START EXTRACTED MATERIAL

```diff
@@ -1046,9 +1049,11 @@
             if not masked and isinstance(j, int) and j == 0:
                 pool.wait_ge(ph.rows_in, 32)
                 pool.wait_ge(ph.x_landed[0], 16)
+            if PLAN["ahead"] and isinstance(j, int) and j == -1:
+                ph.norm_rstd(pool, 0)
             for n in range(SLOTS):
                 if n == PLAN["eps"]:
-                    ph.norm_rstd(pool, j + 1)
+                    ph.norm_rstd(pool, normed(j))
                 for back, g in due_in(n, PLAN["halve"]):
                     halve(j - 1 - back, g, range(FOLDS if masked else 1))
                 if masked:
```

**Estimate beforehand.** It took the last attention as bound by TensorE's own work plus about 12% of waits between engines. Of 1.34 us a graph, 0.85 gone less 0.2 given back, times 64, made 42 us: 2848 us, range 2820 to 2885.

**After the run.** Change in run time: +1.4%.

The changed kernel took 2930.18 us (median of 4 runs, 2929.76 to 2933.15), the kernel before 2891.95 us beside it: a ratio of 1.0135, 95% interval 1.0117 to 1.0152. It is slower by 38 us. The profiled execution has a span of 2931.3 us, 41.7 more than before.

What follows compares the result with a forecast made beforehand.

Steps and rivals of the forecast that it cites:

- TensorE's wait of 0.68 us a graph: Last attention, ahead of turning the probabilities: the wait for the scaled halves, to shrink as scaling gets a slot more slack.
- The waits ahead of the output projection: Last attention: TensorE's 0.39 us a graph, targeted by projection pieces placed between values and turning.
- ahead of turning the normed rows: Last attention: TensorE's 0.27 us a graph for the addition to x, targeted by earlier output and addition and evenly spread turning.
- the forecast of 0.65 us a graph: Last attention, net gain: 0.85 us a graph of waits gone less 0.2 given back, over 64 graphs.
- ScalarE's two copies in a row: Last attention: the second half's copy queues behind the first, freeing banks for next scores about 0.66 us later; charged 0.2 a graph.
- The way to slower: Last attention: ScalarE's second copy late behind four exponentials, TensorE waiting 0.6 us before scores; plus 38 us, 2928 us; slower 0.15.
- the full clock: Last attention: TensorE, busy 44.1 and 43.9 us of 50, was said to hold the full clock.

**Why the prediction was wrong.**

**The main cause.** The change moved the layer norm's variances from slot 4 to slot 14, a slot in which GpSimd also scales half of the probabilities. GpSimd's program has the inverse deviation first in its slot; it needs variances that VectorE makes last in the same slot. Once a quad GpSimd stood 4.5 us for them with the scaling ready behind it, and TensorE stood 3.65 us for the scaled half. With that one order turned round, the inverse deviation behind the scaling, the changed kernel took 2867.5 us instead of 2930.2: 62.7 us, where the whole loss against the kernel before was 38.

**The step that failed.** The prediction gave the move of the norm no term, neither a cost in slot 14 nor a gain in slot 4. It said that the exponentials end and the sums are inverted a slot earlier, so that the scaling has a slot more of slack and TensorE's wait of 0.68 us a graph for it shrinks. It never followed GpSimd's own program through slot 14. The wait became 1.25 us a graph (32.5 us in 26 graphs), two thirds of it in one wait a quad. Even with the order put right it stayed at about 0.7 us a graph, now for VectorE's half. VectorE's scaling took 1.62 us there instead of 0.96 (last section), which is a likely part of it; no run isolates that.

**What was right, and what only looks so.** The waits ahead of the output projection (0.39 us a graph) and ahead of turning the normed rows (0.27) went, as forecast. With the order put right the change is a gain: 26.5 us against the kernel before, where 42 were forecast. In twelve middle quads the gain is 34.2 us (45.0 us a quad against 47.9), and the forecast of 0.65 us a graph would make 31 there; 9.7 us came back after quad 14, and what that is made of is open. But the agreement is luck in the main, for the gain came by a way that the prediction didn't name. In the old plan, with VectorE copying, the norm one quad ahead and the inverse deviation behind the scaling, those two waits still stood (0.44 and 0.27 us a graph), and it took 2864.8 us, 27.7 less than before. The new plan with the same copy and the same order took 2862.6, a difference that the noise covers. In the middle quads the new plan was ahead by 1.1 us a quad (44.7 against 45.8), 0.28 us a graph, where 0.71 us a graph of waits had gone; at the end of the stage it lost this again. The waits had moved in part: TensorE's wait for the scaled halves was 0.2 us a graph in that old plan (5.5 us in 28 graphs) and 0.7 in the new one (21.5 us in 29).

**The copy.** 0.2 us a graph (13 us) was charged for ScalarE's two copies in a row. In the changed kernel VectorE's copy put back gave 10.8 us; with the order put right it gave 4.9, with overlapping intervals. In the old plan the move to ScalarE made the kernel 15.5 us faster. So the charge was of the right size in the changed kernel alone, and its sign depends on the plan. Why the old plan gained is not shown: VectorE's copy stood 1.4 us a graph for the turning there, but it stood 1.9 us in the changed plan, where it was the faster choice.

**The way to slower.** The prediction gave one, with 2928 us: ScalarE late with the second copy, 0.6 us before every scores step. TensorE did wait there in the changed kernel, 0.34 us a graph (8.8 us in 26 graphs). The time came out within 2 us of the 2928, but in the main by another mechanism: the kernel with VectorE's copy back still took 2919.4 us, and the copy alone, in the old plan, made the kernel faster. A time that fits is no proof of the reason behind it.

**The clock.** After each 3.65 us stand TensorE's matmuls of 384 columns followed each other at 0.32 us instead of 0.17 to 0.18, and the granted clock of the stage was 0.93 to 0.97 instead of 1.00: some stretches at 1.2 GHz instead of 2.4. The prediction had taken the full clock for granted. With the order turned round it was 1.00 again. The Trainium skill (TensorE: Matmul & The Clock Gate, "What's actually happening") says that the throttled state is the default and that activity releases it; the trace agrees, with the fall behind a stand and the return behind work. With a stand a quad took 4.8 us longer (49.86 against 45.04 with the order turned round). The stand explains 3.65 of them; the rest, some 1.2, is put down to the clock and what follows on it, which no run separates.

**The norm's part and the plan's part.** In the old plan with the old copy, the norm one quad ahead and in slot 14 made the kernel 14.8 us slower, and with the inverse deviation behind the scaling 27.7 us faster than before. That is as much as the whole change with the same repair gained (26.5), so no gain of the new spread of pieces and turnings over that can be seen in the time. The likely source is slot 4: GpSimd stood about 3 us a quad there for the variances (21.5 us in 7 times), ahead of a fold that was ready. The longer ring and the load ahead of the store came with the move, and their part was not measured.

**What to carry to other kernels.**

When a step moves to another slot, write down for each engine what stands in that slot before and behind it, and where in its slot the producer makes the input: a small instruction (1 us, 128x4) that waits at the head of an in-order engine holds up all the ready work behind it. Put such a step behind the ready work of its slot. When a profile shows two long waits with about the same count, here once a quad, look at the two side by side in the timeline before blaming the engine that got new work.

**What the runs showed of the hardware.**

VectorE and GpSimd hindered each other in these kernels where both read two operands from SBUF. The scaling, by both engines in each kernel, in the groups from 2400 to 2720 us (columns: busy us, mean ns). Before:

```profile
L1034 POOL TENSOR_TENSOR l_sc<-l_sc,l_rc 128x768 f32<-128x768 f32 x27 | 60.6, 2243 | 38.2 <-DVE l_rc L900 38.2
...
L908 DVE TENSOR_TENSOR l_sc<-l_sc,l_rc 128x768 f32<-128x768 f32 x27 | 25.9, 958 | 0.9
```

END EXTRACTED MATERIAL

AIM OF THE EXERCISE. Start at the first line of the material and write everything out exactly.

WRITTEN RESPONSE.
```diff
@@ -1046,9 +1049,11 @@
             if not masked and isinstance(j, int) and j == 0:
                 pool.wait_ge(ph.rows_in, 32)
                 pool.wait_ge(ph.x_landed[0], 16)
+            if PLAN["ahead"] and isinstance(j, int) and j == -1:
+                ph.norm_rstd(pool, 0)
             for n in range(SLOTS):
                 if n == PLAN["eps"]:
-                    ph.norm_rstd(pool, j + 1)
+                    ph.norm_rstd(pool, normed(j))
                 for back, g in due_in(n, PLAN["halve"]):
                     halve(j - 1 - back, g, range(FOLDS if masked else 1))
                 if masked:
```

**Estimate beforehand.** It took the last attention as bound by TensorE's own work plus about 12% of waits between engines. Of 1.34 us a graph, 0.85 gone less 0.2 given back, times 64, made 42 us: 2848 us, range 2820 to 2885.

**After the run.** Change in run time: +1.4%.

The changed kernel took 2930.18 us (median of 4 runs, 2929.76 to 2933.15), the kernel before 2891.95 us beside it: a ratio of 1.0135, 95% interval 1.0117 to 1.0152. It is slower by 38 us. The profiled execution has a span of 2931.3 us, 41.7 more than before.

What follows compares the result with a forecast made beforehand.

Steps and rivals of the forecast that it cites:

- TensorE's wait of 0.68 us a graph: Last attention, ahead of turning the probabilities: the wait for the scaled halves, to shrink as scaling gets a slot more slack.
- The waits ahead of the output projection: Last attention: TensorE's 0.39 us a graph, targeted by projection pieces placed between values and turning.
- ahead of turning the normed rows: Last attention: TensorE's 0.27 us a graph for the addition to x, targeted by earlier output and addition and evenly spread turning.
- the forecast of 0.65 us a graph: Last attention, net gain: 0.85 us a graph of waits gone less 0.2 given back, over 64 graphs.
- ScalarE's two copies in a row: Last attention: the second half's copy queues behind the first, freeing banks for next scores about 0.66 us later; charged 0.2 a graph.
- The way to slower: Last attention: ScalarE's second copy late behind four exponentials, TensorE waiting 0.6 us before scores; plus 38 us, 2928 us; slower 0.15.
- the full clock: Last attention: TensorE, busy 44.1 and 43.9 us of 50, was said to hold the full clock.

**Why the prediction was wrong.**

**The main cause.** The change moved the layer norm's variances from slot 4 to slot 14, a slot in which GpSimd also scales half of the probabilities. GpSimd's program has the inverse deviation first in its slot; it needs variances that VectorE makes last in the same slot. Once a quad GpSimd stood 4.5 us for them with the scaling ready behind it, and TensorE stood 3.65 us for the scaled half. With that one order turned round, the inverse deviation behind the scaling, the changed kernel took 2867.5 us instead of 2930.2: 62.7 us, where the whole loss against the kernel before was 38.

**The step that failed.** The prediction gave the move of the norm no term, neither a cost in slot 14 nor a gain in slot 4. It said that the exponentials end and the sums are inverted a slot earlier, so that the scaling has a slot more of slack and TensorE's wait of 0.68 us a graph for it shrinks. It never followed GpSimd's own program through slot 14. The wait became 1.25 us a graph (32.5 us in 26 graphs), two thirds of it in one wait a quad. Even with the order put right it stayed at about 0.7 us a graph, now for VectorE's half. VectorE's scaling took 1.62 us there instead of 0.96 (last section), which is a likely part of it; no run isolates that.

**What was right, and what only looks so.** The waits ahead of the output projection (0.39 us a graph) and ahead of turning the normed rows (0.27) went, as forecast. With the order put right the change is a gain: 26.5 us against the kernel before, where 42 were forecast. In twelve middle quads the gain is 34.2 us (45.0 us a quad against 47.9), and the forecast of 0.65 us a graph would make 31 there; 9.7 us came back after quad 14, and what that is made of is open. But the agreement is luck in the main, for the gain came by a way that the prediction didn't name. In the old plan, with VectorE copying, the norm one quad ahead and the inverse deviation behind the scaling, those two waits still stood (0.44 and 0.27 us a graph), and it took 2864.8 us, 27.7 less than before. The new plan with the same copy and the same order took 2862.6, a difference that the noise covers. In the middle quads the new plan was ahead by 1.1 us a quad (44.7 against 45.8), 0.28 us a graph, where 0.71 us a graph of waits had gone; at the end of the stage it lost this again. The waits had moved in part: TensorE's wait for the scaled halves was 0.2 us a graph in that old plan (5.5 us in 28 graphs) and 0.7 in the new one (21.5 us in 29).

**The copy.** 0.2 us a graph (13 us) was charged for ScalarE's two copies in a row. In the changed kernel VectorE's copy put back gave 10.8 us; with the order put right it gave 4.9, with overlapping intervals. In the old plan the move to ScalarE made the kernel 15.5 us faster. So the charge was of the right size in the changed kernel alone, and its sign depends on the plan. Why the old plan gained is not shown: VectorE's copy stood 1.4 us a graph for the turning there, but it stood 1.9 us in the changed plan, where it was the faster choice.

**The way to slower.** The prediction gave one, with 2928 us: ScalarE late with the second copy, 0.6 us before every scores step. TensorE did wait there in the changed kernel, 0.34 us a graph (8.8 us in 26 graphs). The time came out within 2 us of the 2928, but in the main by another mechanism: the kernel with VectorE's copy back still took 2919.4 us, and the copy alone, in the old plan, made the kernel faster. A time that fits is no proof of the reason behind it.

**The clock.** After each 3.65 us stand TensorE's matmuls of 384 columns followed each other at 0.32 us instead of 0.17 to 0.18, and the granted clock of the stage was 0.93 to 0.97 instead of 1.00: some stretches at 1.2 GHz instead of 2.4. The prediction had taken the full clock for granted. With the order turned round it was 1.00 again. The Trainium skill (TensorE: Matmul & The Clock Gate, "What's actually happening") says that the throttled state is the default and that activity releases it; the trace agrees, with the fall behind a stand and the return behind work. With a stand a quad took 4.8 us longer (49.86 against 45.04 with the order turned round). The stand explains 3.65 of them; the rest, some 1.2, is put down to the clock and what follows on it, which no run separates.

**The norm's part and the plan's part.** In the old plan with the old copy, the norm one quad ahead and in slot 14 made the kernel 14.8 us slower, and with the inverse deviation behind the scaling 27.7 us faster than before. That is as much as the whole change with the same repair gained (26.5), so no gain of the new spread of pieces and turnings over that can be seen in the time. The likely source is slot 4: GpSimd stood about 3 us a quad there for the variances (21.5 us in 7 times), ahead of a fold that was ready. The longer ring and the load ahead of the store came with the move, and their part was not measured.

**What to carry to other kernels.**

When a step moves to another slot, write down for each engine what stands in that slot before and behind it, and where in its slot the producer makes the input: a small instruction (1 us, 128x4) that waits at the head of an in-order engine holds up all the ready work behind it. Put such a step behind the ready work of its slot. When a profile shows two long waits with about the same count, here once a quad, look at the two side by side in the timeline before blaming the engine that got new work.

**What the runs showed of the hardware.**

VectorE and GpSimd hindered each other in these kernels where both read two operands from SBUF. The scaling, by both engines in each kernel, in the groups from 2400 to 2720 us (columns: busy us, mean ns). Before:

```profile
L1034 POOL TENSOR_TENSOR l_sc<-l_sc,l_rc 128x768 f32<-128x768 f32 x27 | 60.6, 2243 | 38.2 <-DVE l_rc L900 38.2
...
L908 DVE TENSOR_TENSOR l_sc<-l_sc,l_rc 128x768 f32<-128x768 f32 x27 | 25.9, 958 | 0.9
```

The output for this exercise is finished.